Helping you make a speedy recovery after surgery to remove a cancer of the gullet or upper stomach

Who this leaflet is for

This leaflet is for anyone who is recovering from, or is about to undergo, surgery to have a cancer of the gullet or upper stomach removed.

The technical term for your operation is an oesophagectomy, which is how your surgeon and other health professionals who are helping you may refer to it.

Knowing what to expect after the operation can help you to make a quicker recovery and get back to enjoying the best possible quality of life. In the pages that follow, you’ll find information that will help you do that. There are also web links to other sources of valuable information, such as the Oesophageal Patients Association (OPA) website, which contains a wealth of useful information.

Most people who have an oesophagectomy are of retirement age, but younger people do undergo this operation. The advice in this leaflet offers broad guidelines for people:

  • Who do not have any complications with their surgery
  • Whose job is not physically demanding (ie does not involve heavy lifting or long periods of standing up).

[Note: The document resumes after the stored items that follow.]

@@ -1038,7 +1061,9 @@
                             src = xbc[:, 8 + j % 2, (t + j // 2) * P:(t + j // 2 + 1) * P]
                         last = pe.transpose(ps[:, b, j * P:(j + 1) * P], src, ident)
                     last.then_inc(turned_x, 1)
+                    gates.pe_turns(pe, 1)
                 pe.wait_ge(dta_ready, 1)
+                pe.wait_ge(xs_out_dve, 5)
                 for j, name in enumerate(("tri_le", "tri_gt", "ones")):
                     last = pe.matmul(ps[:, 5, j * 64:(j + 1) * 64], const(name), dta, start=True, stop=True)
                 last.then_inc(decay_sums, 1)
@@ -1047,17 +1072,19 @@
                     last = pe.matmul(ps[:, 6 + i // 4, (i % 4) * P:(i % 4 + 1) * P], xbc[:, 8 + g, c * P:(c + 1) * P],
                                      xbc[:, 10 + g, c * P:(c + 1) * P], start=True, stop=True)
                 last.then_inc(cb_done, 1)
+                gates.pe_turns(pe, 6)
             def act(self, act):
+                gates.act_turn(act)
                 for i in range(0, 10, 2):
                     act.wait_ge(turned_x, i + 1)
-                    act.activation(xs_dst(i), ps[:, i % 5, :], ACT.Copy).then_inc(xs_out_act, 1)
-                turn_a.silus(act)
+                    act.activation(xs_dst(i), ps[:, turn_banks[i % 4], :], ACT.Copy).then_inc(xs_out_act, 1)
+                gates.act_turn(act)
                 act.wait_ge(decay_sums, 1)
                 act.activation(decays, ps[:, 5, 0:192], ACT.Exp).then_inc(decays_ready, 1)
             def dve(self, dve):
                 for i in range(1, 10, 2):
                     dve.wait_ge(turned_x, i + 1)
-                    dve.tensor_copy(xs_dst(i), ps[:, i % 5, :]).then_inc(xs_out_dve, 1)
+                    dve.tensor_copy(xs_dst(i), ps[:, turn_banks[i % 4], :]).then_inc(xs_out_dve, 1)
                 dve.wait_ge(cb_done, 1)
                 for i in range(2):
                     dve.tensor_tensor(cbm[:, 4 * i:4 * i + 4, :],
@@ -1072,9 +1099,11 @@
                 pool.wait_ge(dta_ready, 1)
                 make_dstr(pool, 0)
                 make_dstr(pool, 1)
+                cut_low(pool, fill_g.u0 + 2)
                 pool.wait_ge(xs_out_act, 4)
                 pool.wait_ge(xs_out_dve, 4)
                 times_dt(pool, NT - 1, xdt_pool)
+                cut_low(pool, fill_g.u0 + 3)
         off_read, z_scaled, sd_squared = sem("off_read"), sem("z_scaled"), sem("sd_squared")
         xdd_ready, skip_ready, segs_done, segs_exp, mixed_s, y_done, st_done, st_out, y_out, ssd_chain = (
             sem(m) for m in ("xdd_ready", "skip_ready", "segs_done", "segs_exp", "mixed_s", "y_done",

Obviously, every individual has different needs and recovers in different ways – so not all of the advice will be suitable for everybody. As always, if you’re in any doubt, take professional advice. Everyone who undergoes an oesophagectomy for cancer should have an allocated contact at the hospital (a key-worker or clinical nurse specialist), who helps to coordinate all aspects of care. They will help you to make the right choices for a safe and speedy recovery.

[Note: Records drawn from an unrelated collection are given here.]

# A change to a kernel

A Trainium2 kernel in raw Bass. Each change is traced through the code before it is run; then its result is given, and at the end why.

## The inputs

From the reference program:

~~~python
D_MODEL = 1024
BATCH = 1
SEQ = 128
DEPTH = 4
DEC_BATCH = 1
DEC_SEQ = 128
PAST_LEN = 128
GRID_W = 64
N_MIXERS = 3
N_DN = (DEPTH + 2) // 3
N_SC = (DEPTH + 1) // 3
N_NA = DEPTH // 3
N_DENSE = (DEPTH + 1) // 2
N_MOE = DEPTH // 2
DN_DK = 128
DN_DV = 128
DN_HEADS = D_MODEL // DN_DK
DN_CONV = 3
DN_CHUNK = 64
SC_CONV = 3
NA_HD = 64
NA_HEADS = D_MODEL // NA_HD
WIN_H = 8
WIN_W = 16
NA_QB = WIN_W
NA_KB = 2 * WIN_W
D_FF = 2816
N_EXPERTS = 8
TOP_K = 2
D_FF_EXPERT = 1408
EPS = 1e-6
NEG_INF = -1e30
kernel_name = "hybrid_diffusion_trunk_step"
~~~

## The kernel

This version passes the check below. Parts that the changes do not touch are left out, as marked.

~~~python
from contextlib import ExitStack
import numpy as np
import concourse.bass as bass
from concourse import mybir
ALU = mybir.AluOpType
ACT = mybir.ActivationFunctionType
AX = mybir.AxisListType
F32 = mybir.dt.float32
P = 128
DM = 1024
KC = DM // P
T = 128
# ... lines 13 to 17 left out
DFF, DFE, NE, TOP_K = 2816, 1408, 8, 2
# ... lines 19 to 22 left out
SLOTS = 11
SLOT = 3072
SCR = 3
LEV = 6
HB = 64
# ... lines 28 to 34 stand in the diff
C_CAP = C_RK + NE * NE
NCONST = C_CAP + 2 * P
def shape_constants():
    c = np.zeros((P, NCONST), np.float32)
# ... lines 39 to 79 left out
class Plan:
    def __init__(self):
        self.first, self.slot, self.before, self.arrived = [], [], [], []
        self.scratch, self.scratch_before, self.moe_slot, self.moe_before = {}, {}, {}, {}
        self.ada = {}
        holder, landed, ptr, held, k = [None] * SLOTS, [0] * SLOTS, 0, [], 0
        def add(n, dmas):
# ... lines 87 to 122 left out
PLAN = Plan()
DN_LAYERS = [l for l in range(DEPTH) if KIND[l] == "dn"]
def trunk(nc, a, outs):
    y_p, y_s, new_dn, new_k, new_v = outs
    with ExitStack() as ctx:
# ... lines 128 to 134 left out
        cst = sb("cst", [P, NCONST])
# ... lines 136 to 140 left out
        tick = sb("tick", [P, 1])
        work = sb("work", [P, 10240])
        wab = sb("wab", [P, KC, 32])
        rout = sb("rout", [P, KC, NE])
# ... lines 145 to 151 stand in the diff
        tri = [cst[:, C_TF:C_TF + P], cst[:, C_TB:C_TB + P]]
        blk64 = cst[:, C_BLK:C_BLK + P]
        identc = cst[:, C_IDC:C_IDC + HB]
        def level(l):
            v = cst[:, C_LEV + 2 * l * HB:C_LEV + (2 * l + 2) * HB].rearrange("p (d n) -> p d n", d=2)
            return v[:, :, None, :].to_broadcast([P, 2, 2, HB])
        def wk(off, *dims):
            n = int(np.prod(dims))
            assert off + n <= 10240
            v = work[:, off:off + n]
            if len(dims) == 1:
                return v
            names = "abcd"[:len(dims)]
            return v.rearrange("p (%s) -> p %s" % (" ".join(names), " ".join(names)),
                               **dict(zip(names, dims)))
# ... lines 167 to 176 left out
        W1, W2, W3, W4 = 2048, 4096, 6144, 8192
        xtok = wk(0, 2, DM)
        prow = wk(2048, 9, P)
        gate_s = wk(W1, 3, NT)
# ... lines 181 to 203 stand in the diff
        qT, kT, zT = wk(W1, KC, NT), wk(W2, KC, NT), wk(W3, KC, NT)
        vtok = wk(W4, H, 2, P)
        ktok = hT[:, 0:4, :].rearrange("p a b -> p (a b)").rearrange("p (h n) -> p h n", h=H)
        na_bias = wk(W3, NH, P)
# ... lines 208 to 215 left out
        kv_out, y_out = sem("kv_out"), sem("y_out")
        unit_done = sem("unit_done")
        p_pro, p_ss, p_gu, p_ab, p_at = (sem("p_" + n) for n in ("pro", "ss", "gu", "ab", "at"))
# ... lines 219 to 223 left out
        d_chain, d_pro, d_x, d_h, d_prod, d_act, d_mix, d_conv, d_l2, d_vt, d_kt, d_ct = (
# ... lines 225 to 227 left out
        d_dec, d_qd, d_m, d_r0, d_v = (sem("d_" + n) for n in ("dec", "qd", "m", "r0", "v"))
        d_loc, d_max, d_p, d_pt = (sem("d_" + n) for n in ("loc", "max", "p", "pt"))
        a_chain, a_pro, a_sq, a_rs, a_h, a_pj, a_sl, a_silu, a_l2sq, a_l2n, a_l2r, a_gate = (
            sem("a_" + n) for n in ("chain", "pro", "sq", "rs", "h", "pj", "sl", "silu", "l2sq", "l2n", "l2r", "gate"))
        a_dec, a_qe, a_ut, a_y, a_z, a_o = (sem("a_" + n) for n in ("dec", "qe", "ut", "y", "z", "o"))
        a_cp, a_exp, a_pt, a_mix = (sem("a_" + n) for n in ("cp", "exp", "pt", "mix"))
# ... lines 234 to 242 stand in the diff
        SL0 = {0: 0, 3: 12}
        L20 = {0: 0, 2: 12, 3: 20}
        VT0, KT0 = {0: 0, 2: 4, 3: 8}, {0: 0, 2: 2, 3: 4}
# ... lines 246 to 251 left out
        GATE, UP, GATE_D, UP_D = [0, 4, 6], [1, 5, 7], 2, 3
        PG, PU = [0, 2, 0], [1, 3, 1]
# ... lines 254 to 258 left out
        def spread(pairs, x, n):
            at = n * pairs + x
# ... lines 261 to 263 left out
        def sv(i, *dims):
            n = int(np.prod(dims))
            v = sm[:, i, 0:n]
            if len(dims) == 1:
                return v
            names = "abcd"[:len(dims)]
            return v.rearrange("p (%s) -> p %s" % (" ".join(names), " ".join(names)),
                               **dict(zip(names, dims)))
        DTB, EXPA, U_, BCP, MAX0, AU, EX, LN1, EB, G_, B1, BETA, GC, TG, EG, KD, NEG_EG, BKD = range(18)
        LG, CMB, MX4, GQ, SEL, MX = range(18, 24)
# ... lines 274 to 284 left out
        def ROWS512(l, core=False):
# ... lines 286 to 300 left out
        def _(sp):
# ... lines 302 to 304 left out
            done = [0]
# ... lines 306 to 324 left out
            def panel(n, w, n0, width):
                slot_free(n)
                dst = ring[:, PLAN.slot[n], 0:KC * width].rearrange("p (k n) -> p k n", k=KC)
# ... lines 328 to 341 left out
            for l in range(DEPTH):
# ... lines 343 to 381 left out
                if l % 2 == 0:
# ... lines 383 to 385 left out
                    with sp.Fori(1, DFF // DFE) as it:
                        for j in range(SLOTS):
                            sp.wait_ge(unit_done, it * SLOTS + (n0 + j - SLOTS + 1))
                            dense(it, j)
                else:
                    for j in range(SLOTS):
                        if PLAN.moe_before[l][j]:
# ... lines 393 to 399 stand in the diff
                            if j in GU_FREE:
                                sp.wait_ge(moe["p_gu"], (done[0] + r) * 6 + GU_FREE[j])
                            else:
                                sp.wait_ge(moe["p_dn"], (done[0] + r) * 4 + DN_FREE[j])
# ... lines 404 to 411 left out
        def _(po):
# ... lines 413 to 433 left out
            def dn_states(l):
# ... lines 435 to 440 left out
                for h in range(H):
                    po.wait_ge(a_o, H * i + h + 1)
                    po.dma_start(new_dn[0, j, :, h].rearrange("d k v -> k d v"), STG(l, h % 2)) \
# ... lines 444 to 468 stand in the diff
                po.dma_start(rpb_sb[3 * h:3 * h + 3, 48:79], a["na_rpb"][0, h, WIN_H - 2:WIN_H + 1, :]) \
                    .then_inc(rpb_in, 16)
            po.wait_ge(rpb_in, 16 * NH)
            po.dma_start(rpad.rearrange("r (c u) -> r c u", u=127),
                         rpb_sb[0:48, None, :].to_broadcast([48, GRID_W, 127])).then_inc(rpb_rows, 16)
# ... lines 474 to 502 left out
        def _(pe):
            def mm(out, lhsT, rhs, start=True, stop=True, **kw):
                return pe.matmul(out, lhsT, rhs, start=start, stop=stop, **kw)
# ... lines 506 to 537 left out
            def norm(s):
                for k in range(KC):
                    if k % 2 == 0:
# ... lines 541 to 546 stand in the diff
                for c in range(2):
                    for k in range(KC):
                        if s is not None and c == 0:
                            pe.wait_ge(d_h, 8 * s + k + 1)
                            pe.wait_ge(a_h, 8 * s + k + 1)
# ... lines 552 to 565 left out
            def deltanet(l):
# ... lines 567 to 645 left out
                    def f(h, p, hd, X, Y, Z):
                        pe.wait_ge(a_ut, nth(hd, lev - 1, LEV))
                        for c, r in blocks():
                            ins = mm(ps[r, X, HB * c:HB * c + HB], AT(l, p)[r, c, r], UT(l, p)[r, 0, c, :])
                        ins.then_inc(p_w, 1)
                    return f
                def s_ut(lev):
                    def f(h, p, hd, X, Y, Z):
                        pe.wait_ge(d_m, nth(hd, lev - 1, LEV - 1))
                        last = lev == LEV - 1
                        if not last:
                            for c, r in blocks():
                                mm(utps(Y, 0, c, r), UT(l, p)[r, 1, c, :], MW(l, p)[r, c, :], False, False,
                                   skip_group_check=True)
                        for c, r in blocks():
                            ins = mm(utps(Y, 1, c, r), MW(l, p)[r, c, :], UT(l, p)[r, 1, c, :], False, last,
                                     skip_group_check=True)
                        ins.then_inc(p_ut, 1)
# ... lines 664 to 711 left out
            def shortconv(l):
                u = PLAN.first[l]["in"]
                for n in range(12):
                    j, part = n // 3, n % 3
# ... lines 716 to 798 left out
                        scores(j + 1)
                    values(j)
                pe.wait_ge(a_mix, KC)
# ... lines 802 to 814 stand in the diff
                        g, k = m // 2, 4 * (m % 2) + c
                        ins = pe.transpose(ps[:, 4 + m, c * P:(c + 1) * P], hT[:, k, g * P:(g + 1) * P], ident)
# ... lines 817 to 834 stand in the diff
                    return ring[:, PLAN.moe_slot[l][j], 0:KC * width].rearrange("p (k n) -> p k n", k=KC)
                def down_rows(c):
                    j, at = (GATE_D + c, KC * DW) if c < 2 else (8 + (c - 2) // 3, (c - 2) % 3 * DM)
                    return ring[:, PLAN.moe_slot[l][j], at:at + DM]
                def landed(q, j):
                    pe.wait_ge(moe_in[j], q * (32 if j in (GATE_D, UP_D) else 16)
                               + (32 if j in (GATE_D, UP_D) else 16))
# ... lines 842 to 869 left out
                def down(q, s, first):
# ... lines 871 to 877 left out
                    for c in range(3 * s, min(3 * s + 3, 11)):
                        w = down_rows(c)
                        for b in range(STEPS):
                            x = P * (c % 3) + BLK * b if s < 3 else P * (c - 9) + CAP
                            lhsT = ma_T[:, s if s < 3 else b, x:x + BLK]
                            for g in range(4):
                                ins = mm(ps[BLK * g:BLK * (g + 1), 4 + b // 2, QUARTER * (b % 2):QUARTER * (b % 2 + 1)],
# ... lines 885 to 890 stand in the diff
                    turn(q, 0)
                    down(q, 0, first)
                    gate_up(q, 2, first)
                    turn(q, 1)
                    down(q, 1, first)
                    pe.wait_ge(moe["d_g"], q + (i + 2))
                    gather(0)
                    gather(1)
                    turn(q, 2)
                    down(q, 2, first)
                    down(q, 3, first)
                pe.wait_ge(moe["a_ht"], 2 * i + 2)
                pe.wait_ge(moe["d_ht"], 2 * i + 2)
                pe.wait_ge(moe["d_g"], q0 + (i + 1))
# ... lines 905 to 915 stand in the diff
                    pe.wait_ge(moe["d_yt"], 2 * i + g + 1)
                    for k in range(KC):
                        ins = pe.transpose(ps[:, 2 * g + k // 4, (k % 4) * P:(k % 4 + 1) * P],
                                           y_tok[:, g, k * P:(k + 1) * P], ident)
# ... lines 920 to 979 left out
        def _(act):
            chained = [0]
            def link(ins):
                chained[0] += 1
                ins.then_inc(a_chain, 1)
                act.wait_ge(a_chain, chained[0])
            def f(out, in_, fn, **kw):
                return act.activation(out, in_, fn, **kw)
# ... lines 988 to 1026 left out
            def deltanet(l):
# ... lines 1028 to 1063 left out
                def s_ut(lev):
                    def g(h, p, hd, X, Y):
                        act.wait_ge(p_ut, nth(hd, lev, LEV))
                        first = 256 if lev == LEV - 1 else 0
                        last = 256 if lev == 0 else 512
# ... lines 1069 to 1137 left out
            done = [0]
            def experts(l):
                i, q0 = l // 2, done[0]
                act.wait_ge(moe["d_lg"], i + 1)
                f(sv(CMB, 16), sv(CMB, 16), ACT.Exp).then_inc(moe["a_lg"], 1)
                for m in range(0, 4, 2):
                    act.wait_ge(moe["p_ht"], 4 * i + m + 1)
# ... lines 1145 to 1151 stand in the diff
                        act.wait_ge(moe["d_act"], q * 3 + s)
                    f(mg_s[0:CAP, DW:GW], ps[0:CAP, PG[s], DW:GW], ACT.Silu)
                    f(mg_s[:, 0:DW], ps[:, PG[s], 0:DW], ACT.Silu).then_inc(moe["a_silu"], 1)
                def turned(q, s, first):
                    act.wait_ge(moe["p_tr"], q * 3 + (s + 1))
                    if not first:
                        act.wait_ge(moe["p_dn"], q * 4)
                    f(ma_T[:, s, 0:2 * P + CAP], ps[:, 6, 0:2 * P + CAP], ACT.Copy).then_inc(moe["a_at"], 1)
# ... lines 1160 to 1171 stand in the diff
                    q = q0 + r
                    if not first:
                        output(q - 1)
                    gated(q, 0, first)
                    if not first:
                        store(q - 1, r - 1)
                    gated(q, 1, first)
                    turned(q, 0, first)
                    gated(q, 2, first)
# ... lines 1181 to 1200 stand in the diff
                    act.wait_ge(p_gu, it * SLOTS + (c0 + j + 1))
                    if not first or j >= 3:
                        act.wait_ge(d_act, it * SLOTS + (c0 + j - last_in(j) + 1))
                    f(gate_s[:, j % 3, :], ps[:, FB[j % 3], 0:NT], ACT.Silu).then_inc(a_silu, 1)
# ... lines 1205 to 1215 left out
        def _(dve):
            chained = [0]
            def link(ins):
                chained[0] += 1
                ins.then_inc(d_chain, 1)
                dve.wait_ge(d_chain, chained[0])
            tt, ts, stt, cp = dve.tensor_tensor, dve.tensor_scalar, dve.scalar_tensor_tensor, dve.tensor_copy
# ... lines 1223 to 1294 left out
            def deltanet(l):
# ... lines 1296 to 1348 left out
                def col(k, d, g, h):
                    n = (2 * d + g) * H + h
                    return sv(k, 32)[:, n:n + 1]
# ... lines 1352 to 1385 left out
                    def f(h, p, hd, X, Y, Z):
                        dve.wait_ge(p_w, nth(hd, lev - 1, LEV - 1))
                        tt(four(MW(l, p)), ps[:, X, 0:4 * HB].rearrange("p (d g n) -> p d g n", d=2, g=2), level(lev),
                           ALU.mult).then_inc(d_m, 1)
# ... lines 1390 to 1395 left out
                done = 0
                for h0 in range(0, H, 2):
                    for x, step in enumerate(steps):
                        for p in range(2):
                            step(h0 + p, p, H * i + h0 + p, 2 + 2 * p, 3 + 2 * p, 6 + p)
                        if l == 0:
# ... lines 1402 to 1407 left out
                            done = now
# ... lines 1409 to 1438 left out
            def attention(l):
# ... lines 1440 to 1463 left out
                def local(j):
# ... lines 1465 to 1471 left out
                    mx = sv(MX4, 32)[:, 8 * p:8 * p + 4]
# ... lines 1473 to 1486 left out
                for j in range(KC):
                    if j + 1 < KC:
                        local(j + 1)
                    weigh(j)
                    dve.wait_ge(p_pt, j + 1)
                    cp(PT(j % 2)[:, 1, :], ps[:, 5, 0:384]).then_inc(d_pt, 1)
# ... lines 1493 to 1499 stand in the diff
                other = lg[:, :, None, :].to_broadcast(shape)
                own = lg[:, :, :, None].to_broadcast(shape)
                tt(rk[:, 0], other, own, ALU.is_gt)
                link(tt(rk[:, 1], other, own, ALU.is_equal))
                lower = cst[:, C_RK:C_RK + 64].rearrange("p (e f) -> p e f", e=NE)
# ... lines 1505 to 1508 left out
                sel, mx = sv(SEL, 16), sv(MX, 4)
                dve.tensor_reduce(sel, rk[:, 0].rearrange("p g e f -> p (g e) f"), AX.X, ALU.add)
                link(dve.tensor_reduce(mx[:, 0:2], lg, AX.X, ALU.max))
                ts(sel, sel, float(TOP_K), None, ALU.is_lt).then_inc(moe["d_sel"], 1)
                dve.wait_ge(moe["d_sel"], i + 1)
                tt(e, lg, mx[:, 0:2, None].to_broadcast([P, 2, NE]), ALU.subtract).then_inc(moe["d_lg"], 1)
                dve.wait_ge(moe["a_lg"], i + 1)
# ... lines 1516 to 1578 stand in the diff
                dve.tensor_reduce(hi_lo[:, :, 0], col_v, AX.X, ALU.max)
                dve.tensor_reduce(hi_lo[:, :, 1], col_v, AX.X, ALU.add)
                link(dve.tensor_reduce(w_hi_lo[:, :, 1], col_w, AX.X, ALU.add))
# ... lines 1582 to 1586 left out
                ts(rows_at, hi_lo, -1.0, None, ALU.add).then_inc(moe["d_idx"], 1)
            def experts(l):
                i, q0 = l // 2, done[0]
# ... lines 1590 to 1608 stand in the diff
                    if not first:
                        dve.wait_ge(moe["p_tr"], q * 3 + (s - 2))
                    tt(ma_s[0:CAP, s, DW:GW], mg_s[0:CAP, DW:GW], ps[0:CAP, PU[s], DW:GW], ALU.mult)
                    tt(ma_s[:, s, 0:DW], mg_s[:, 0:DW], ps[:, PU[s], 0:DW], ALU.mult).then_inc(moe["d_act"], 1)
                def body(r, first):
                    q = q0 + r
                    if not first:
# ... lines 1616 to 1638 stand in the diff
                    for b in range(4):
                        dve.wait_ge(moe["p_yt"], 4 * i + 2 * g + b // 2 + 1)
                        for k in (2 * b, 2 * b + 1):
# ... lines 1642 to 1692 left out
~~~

There are a number of different approaches to oesophagectomy, most of which involve a surgical incision of the chest wall (thoracotomy), while others use keyhole surgery (thoracoscopy). The approach that your surgeon takes will determine the location of the surgical incisions made and to some extent the pattern of recovery. The most well known are:

  • Right thoracotomy and abdominal incision (also referred to as Ivor Lewis)
  • Right thoracotomy and abdominal incision with neck incision (known as McKeown)
  • Left thoracotomy with or without neck incision
  • Thoracoscopically assisted oesophagectomy (keyhole surgery to the chest, plus abdominal and neck incision)
  • Laparoscopically assisted oesophagectomy (keyhole surgery to the abdomen, right chest, and neck).